**TASK DESCRIPTION**
Wherever the word "added" turns up in a line of the entries, copy that line.

**RECORDS TO USE**
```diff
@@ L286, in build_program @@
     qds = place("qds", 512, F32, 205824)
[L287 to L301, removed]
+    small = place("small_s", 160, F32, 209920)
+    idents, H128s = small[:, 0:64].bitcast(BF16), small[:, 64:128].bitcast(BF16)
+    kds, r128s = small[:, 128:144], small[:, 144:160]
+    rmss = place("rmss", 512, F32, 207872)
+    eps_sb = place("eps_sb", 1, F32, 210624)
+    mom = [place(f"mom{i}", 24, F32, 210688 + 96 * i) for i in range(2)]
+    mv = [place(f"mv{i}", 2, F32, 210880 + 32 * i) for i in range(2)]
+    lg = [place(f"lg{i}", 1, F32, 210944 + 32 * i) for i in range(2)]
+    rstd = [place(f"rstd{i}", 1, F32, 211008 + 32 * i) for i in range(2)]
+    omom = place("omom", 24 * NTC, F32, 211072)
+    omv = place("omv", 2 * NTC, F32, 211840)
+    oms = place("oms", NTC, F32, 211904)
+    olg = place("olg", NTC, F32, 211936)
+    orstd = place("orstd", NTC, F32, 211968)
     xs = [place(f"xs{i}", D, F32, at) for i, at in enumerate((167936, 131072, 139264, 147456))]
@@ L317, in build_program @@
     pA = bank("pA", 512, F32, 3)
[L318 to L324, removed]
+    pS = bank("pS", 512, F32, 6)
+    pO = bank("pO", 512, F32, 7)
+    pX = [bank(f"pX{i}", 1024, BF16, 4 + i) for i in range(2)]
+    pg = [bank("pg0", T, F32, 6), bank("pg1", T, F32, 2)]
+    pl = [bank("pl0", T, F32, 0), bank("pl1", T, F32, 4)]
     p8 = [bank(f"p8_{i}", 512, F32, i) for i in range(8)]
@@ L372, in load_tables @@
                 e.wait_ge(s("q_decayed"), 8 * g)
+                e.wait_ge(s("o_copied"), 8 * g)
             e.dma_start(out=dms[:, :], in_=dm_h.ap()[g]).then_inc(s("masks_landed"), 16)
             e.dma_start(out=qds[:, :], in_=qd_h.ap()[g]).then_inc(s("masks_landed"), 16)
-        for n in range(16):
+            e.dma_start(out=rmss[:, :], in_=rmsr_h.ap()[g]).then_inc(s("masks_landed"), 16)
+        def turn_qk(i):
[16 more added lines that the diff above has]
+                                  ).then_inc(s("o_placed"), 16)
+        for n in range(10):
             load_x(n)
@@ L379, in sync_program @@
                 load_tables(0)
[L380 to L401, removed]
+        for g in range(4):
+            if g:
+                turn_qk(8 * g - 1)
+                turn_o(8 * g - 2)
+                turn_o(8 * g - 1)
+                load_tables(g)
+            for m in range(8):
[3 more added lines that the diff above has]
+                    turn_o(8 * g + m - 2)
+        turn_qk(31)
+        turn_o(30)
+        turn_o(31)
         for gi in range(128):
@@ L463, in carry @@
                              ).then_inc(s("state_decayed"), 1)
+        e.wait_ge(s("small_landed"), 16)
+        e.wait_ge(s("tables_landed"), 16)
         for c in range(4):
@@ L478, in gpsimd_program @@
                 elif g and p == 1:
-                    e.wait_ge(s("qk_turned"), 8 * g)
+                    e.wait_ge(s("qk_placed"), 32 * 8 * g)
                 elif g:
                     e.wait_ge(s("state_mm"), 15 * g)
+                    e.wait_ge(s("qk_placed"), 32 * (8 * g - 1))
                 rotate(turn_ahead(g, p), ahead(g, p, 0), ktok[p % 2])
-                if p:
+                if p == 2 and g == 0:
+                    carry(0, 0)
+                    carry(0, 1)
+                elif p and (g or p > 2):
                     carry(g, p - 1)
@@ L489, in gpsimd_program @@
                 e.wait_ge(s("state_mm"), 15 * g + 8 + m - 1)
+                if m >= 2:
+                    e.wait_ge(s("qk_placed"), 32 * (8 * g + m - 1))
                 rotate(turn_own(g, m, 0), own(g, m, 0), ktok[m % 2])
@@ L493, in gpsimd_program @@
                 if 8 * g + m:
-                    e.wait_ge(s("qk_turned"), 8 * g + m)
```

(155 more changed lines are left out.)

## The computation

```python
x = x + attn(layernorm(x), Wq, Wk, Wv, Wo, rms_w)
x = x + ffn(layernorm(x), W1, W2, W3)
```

**TASK ANSWER**
[16 more added lines that the diff above has]
[3 more added lines that the diff above has]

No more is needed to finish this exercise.